Information shown -
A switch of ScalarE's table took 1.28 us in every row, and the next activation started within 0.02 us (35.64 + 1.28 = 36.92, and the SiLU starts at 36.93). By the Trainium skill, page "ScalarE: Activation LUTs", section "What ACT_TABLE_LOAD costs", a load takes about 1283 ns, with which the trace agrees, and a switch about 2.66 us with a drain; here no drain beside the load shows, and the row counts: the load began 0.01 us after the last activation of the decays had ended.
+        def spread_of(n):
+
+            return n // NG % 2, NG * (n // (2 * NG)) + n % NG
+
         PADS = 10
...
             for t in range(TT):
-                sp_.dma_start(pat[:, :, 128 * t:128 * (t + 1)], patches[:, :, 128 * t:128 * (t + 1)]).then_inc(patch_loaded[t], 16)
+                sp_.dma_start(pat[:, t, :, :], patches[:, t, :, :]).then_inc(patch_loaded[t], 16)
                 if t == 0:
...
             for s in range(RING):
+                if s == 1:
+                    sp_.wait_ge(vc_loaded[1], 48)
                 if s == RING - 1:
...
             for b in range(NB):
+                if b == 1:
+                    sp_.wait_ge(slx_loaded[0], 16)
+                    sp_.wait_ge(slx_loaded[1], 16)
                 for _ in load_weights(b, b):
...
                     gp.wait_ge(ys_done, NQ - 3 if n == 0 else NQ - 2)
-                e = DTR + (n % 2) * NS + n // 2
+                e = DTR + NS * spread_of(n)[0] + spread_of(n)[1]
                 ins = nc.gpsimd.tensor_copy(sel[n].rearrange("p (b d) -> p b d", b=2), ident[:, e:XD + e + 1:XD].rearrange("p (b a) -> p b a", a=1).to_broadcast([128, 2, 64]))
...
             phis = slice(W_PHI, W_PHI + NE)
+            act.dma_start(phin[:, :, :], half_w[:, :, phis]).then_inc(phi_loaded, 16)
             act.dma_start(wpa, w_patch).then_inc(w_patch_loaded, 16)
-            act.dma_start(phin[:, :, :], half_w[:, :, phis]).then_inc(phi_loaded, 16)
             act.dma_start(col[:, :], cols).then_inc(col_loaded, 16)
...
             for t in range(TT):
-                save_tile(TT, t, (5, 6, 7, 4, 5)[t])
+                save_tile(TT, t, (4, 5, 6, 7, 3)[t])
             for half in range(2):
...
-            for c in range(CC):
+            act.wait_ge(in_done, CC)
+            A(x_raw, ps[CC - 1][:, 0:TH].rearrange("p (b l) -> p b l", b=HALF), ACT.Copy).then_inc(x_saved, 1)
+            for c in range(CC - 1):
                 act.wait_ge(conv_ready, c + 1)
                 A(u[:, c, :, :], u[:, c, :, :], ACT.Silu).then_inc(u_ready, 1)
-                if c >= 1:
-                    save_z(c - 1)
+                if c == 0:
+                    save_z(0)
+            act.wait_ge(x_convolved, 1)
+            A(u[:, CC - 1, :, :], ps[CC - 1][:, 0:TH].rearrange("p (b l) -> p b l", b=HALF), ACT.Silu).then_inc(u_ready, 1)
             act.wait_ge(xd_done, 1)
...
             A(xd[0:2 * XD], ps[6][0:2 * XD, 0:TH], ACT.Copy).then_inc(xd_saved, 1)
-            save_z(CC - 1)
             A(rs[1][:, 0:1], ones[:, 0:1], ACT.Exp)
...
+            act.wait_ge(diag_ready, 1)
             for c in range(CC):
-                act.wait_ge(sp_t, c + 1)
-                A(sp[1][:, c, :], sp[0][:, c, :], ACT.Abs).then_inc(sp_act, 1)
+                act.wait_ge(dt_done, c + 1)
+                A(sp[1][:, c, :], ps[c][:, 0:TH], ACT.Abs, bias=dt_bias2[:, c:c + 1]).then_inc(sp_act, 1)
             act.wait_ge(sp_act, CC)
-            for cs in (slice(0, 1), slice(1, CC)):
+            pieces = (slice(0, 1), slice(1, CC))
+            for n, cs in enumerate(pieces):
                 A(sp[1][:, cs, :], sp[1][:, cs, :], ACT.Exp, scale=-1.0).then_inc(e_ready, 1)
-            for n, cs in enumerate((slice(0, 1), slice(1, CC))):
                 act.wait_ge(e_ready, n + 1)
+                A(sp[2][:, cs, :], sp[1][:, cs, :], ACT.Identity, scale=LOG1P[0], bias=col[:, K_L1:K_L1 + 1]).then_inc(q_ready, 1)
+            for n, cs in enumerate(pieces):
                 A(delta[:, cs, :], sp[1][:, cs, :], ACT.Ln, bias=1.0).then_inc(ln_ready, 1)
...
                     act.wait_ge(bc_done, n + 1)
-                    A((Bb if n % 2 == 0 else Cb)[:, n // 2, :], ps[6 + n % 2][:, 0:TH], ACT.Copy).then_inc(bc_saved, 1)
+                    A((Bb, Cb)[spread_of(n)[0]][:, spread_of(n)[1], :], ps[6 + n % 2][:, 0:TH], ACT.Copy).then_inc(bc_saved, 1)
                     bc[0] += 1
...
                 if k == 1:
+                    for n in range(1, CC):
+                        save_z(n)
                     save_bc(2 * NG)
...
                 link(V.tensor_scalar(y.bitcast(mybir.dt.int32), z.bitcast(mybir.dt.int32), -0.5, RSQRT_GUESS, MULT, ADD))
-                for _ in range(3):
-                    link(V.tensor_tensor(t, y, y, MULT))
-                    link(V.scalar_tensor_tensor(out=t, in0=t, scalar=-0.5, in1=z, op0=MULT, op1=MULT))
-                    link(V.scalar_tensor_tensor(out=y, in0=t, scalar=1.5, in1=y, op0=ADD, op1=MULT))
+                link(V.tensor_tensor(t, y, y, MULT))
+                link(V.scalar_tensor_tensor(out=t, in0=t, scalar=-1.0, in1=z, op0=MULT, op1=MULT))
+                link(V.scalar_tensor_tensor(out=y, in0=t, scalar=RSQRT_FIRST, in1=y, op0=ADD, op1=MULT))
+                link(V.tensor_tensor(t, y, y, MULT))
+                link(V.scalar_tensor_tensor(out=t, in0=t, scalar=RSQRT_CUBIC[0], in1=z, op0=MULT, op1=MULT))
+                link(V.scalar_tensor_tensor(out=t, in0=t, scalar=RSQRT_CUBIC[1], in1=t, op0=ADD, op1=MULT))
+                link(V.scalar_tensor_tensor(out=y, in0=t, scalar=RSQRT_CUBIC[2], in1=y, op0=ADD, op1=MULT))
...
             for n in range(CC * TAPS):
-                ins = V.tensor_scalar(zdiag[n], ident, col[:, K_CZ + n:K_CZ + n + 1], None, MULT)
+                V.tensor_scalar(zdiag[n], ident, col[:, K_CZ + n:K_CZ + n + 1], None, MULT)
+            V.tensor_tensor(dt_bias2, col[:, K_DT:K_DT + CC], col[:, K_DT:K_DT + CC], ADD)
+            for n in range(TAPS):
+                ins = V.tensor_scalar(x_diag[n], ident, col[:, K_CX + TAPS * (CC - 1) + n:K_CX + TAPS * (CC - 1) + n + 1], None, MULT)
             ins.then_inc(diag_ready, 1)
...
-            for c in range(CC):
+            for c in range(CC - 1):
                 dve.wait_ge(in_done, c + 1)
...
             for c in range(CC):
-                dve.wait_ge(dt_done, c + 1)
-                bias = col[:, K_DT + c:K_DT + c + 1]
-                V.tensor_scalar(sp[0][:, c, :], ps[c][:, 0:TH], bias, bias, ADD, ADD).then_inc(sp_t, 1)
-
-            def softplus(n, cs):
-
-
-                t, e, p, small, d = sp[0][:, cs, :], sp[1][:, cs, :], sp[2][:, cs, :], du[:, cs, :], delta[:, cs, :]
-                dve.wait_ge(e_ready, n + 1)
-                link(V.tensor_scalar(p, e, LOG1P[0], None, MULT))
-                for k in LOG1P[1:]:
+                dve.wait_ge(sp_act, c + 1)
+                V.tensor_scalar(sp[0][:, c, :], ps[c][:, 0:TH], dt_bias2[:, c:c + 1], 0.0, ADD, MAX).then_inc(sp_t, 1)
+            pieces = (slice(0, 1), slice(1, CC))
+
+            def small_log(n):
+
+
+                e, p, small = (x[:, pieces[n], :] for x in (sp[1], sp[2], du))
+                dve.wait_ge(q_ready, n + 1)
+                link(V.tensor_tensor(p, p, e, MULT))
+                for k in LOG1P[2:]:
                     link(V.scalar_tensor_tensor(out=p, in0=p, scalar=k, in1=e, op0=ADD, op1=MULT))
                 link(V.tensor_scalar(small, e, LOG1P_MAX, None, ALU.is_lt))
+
...
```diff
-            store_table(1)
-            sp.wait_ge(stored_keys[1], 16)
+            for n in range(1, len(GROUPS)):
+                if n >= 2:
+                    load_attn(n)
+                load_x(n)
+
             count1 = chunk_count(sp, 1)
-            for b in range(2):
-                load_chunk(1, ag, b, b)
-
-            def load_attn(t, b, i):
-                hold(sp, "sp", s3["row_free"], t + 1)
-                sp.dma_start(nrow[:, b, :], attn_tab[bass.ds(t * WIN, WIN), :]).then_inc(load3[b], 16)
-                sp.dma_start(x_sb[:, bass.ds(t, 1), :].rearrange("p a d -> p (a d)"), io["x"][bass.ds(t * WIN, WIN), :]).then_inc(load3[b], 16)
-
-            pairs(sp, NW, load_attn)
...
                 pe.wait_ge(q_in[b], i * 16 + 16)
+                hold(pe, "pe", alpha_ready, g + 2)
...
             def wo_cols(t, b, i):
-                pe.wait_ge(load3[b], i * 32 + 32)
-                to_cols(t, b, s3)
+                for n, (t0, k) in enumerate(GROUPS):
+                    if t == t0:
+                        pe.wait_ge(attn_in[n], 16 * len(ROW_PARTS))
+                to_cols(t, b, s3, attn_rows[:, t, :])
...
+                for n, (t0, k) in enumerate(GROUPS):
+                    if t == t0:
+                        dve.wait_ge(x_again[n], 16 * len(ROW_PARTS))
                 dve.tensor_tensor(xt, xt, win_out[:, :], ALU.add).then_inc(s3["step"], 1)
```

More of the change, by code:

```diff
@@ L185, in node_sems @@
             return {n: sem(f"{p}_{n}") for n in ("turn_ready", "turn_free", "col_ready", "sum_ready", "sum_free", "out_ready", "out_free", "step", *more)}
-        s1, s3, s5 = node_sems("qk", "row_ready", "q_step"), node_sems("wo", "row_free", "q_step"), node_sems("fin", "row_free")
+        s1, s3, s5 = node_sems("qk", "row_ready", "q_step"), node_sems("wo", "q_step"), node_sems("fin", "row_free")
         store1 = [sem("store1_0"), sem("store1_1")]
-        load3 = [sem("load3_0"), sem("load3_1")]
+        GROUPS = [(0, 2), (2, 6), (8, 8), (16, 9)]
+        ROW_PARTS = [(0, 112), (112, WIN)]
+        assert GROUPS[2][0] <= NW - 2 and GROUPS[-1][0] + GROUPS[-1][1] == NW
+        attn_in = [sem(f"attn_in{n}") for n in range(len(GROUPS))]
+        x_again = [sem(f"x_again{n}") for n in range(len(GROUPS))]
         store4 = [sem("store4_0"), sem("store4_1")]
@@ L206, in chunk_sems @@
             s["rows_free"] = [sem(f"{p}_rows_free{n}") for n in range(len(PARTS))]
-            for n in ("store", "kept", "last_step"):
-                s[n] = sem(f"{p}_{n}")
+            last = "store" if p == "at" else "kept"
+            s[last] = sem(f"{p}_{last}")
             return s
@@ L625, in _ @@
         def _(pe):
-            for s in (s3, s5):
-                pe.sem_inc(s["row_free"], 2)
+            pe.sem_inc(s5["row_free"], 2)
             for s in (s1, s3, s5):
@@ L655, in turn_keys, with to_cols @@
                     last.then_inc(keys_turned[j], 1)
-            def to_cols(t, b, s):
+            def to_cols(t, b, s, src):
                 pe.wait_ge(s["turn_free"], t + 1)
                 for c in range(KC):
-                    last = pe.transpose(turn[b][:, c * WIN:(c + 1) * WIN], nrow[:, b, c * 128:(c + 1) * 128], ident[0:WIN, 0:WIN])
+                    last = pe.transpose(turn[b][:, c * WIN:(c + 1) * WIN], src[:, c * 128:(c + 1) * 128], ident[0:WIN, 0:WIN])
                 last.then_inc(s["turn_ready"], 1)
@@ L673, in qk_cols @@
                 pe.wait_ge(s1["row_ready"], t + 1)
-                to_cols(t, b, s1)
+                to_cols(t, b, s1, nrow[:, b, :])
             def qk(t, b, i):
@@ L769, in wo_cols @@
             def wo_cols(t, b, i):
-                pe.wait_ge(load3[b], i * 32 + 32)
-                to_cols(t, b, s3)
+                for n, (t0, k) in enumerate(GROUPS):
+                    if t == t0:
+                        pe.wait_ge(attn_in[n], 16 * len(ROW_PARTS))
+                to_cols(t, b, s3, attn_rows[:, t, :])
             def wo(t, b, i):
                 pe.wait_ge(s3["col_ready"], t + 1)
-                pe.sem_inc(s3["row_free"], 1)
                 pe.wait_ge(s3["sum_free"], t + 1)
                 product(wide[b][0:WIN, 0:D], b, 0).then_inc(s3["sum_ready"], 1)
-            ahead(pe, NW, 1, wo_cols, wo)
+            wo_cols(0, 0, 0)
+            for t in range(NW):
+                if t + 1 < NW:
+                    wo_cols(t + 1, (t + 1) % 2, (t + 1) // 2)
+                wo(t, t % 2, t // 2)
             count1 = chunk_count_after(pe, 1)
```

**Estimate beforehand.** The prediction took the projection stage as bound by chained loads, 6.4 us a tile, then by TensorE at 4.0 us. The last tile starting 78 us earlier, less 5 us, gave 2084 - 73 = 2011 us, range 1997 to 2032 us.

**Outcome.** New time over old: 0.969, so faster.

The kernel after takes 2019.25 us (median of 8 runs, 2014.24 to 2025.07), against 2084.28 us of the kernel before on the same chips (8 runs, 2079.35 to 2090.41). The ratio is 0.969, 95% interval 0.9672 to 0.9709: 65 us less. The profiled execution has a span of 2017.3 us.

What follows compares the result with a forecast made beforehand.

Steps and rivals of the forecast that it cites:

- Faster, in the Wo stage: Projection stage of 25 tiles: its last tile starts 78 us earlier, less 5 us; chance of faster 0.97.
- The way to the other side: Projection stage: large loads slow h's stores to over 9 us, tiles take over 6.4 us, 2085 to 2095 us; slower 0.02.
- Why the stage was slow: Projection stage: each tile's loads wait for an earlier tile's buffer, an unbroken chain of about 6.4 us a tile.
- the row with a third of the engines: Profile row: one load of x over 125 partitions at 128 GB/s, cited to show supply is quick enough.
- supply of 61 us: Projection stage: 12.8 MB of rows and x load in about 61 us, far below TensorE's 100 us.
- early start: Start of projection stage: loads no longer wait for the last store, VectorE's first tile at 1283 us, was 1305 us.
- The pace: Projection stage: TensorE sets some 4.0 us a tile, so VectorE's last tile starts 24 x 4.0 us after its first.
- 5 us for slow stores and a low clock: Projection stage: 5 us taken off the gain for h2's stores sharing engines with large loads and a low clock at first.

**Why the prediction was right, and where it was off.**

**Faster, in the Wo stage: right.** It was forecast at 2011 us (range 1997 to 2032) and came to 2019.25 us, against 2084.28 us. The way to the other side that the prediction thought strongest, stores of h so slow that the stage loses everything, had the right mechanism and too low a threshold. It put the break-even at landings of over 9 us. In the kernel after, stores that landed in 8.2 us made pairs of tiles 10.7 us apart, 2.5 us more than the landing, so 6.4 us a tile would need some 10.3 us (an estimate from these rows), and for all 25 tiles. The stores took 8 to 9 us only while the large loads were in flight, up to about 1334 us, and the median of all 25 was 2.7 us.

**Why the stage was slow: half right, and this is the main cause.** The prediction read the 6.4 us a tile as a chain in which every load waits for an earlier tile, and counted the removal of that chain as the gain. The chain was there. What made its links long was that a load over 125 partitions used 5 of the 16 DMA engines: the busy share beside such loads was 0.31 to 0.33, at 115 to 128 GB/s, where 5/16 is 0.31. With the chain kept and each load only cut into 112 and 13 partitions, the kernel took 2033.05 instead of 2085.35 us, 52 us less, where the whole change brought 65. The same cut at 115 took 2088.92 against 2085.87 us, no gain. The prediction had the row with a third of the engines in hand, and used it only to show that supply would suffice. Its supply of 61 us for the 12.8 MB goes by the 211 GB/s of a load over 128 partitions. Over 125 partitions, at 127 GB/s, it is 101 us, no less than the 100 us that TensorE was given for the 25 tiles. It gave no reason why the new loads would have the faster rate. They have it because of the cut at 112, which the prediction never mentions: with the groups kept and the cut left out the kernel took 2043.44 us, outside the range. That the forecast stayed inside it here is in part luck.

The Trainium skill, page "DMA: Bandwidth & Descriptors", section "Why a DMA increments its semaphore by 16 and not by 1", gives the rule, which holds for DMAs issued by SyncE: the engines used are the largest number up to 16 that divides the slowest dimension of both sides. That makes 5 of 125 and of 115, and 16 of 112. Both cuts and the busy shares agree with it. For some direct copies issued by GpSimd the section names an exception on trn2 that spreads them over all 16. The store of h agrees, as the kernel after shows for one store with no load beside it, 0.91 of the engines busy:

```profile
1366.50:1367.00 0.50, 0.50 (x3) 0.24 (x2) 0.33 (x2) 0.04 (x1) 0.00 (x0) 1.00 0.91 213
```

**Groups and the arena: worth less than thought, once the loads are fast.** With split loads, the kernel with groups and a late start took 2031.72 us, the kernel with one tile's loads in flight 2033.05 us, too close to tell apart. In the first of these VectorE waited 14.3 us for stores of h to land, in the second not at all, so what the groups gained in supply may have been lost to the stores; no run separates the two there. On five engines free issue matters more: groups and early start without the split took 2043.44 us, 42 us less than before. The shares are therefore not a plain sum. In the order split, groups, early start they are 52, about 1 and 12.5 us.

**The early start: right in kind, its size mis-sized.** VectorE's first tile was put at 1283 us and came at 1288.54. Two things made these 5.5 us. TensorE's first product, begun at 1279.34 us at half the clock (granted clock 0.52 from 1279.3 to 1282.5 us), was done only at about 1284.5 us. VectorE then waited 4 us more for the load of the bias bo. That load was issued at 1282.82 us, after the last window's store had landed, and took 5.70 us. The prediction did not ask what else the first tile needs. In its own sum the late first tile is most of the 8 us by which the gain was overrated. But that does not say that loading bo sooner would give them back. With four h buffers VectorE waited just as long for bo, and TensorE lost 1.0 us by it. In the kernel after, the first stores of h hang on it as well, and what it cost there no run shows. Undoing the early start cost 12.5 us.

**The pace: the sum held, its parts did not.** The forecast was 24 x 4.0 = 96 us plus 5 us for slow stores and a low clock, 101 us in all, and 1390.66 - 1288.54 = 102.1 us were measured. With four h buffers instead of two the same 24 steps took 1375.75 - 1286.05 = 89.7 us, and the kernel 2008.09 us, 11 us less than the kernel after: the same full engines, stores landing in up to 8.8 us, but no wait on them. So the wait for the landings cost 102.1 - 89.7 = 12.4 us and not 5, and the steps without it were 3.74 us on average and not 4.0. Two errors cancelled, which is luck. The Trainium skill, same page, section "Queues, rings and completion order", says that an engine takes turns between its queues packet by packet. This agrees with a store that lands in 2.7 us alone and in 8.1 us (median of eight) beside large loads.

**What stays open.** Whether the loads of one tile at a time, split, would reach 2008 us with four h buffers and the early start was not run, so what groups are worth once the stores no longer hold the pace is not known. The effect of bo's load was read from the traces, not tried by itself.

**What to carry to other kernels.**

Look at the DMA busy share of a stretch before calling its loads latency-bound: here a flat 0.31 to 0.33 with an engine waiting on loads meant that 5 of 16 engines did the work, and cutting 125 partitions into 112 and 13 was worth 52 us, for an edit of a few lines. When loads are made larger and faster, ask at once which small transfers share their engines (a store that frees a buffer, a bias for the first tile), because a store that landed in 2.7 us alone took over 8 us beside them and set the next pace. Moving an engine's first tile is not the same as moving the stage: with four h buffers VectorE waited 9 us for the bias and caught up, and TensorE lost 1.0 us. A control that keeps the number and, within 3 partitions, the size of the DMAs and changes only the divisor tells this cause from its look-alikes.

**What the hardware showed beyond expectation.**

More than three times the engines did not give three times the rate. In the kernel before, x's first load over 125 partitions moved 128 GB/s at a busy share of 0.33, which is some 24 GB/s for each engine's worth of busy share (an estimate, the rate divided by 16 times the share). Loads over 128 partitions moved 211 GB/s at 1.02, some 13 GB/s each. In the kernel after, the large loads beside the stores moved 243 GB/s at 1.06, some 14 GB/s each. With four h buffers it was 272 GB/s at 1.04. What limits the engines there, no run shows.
---
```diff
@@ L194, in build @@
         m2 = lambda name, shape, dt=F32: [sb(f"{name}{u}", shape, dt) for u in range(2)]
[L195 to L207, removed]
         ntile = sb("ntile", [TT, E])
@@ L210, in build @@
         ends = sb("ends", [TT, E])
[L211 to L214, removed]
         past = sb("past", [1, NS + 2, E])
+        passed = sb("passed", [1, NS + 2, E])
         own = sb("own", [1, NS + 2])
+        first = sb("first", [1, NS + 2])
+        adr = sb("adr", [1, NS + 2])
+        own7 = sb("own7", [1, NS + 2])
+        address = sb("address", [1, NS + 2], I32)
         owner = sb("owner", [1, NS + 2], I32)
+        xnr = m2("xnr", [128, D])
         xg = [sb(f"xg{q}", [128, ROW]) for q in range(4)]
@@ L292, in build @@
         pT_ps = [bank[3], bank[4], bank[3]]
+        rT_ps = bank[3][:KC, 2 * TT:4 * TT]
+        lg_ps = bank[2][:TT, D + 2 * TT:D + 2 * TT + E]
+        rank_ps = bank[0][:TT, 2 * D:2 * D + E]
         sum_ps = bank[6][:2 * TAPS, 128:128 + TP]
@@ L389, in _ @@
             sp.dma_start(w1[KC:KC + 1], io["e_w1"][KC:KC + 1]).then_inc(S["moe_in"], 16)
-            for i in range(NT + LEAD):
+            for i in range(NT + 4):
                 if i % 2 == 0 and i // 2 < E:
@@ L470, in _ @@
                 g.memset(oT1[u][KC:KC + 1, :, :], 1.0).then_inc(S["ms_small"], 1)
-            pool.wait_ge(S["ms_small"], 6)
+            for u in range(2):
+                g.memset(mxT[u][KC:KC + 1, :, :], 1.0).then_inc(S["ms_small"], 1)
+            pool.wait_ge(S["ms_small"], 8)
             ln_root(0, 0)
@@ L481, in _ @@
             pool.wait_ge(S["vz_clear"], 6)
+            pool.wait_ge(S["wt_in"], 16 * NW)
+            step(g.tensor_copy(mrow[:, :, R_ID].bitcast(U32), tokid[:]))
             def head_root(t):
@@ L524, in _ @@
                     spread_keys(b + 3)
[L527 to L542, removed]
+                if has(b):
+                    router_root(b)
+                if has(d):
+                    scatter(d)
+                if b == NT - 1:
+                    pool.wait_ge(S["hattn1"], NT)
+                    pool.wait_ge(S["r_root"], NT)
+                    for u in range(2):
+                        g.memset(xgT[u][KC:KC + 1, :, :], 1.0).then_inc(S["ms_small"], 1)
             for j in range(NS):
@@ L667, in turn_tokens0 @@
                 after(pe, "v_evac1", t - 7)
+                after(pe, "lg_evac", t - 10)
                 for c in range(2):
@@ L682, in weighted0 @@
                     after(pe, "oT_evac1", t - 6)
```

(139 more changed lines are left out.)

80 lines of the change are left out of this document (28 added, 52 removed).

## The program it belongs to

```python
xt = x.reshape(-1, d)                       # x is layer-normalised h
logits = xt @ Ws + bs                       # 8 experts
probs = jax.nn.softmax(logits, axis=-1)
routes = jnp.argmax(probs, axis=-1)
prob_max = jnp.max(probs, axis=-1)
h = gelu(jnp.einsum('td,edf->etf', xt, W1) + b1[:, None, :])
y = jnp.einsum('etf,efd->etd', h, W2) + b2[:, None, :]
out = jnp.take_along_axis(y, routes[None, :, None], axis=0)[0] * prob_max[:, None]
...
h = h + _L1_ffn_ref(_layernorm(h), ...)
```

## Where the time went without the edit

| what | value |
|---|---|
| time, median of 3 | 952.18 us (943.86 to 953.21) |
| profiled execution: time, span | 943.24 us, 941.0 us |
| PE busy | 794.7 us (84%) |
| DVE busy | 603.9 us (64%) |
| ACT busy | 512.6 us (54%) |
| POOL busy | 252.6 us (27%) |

Task statement - If a line above holds "split", count it; say how many such lines there are and nothing else.

Solution to this problem - 2